The line movement here (Oregon -3 all the way to Auburn -3, back down to Auburn -2.5) strongly suggests that the sharps are all over the Ducks, and it's not so hard to believe that there are math equations to support them. It's also easy enough to believe that Auburn's late season push will be overbought relative to the Ducks having slowed down as the season wore on. But I can't get past the fact that with TV timeouts, a two-hour halftime, and everything else this game will last at least seven hours. If the Ducks' second-half dominance in 2010 is primarily a result of speed applied to an exhausted opponent, this really doesn't help them.
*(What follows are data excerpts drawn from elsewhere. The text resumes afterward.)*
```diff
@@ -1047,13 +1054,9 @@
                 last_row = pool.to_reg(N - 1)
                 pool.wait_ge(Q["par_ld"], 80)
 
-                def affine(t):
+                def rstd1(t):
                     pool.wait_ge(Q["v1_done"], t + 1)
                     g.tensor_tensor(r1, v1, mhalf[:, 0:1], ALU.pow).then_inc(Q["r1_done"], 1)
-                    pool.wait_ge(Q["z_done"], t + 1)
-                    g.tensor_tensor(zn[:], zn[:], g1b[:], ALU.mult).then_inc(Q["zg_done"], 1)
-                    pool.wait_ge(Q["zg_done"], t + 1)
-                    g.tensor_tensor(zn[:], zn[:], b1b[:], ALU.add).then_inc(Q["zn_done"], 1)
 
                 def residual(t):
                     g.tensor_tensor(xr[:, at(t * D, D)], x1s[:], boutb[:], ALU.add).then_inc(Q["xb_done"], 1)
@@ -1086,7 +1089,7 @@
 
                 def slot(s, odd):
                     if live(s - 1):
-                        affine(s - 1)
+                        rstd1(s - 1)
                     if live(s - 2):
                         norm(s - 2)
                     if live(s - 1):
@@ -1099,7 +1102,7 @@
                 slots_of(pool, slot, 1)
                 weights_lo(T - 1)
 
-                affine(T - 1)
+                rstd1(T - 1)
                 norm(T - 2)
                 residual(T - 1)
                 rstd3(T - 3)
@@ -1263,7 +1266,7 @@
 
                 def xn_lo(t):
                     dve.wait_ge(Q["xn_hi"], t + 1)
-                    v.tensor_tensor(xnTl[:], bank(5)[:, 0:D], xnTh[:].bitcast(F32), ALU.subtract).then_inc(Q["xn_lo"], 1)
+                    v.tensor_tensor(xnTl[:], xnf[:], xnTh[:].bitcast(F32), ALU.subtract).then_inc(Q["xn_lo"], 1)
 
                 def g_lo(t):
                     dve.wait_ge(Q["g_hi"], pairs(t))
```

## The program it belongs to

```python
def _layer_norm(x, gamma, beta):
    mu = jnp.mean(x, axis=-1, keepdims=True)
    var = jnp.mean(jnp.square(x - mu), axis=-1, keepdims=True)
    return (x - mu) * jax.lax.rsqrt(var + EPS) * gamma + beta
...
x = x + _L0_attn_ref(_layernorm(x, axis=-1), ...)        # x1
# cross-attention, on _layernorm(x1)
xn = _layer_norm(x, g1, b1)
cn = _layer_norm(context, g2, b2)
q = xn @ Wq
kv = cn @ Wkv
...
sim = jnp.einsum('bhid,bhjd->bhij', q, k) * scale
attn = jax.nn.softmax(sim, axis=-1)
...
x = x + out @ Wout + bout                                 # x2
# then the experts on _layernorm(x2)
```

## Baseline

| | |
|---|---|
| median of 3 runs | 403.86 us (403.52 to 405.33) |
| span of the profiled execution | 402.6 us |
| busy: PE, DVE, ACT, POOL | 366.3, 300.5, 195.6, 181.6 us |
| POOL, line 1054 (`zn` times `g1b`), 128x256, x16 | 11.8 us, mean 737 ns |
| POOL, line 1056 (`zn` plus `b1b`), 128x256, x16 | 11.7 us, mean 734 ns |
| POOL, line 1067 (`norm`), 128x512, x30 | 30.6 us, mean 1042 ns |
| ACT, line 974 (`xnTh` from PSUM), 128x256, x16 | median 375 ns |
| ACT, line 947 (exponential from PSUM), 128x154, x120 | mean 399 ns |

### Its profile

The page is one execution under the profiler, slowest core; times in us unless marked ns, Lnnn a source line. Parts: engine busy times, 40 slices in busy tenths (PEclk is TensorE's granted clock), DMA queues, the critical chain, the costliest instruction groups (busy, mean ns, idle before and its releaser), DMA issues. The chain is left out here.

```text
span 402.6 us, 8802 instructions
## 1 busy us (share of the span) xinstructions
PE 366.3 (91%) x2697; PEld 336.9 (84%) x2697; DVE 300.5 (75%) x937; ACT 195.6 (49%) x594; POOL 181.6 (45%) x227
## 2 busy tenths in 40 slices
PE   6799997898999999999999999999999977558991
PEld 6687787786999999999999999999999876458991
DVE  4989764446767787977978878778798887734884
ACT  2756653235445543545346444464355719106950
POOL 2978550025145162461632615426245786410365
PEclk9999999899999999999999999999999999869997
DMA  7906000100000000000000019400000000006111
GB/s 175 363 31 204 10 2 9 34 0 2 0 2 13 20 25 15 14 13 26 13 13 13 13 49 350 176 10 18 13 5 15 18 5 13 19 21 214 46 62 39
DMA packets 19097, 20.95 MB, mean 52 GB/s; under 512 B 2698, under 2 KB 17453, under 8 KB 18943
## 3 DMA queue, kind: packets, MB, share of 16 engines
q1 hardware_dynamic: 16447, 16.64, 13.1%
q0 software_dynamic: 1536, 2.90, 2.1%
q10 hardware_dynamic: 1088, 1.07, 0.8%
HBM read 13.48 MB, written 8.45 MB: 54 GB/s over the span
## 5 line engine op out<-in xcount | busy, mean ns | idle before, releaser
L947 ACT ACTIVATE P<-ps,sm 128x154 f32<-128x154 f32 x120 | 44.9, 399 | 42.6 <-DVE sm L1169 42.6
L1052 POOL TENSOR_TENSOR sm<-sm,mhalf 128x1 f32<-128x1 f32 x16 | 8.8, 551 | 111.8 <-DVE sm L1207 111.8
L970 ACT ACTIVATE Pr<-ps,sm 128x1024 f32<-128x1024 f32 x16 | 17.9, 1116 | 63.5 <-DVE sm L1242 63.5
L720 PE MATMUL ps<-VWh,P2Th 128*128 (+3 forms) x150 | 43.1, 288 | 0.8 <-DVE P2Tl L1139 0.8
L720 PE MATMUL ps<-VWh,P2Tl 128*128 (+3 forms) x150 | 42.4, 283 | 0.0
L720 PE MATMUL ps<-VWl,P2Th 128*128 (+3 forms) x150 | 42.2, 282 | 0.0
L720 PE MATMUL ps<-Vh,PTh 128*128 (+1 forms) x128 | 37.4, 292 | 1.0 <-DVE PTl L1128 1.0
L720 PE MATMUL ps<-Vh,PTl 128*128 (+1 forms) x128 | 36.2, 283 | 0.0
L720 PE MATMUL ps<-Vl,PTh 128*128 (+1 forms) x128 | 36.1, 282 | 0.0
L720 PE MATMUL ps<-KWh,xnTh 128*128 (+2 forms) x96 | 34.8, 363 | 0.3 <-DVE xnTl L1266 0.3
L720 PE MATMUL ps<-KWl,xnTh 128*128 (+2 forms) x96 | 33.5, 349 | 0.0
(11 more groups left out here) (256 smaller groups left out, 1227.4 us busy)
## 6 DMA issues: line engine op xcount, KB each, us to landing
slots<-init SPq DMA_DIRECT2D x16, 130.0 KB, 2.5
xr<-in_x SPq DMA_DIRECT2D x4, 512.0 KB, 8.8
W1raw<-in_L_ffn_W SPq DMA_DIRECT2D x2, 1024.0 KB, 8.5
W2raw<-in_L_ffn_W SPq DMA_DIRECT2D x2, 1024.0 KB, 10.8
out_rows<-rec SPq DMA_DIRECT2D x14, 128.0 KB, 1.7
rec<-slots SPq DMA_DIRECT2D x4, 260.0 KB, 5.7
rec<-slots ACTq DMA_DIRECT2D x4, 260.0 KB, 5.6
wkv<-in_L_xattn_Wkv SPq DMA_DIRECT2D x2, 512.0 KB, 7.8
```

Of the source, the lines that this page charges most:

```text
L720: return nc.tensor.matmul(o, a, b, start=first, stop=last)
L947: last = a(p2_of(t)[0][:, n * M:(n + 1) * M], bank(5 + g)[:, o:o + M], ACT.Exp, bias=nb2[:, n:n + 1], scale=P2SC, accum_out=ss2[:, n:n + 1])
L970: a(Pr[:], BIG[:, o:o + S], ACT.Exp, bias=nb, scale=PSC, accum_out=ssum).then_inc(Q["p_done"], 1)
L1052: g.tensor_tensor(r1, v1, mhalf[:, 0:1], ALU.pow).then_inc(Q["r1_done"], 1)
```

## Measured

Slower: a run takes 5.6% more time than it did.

Especially when Auburn's second-half dominance is a result of having gotten a better look at its opponents to figure out how to hit them with, among everything else, the third hand that nobody else has (um, Cam Newton). It's a new kind of math every quarter, and Auburn will have as long to make it up as they'll have had in any game all season. Again, maybe the last time to wager on a team that has Gus Malzahn in a coordinator position. And the sharps are only right 54% of the time, of course.

AT&T COTTON BOWL: Texas A&M +1.5 over LSU (5 units), TONIGHT, 8:00 PM ET, FOX:
I want to avoid taking both SEC teams in this round, it's good to wager on teams that dramatically improved after having made significant changes (folks tend to fail to account for the changes), and this, from the mouths of LSU fans, makes it especially easy:

Make no mistake, this is a solid football team LSU is facing. They stop the run and rush the passer on defense.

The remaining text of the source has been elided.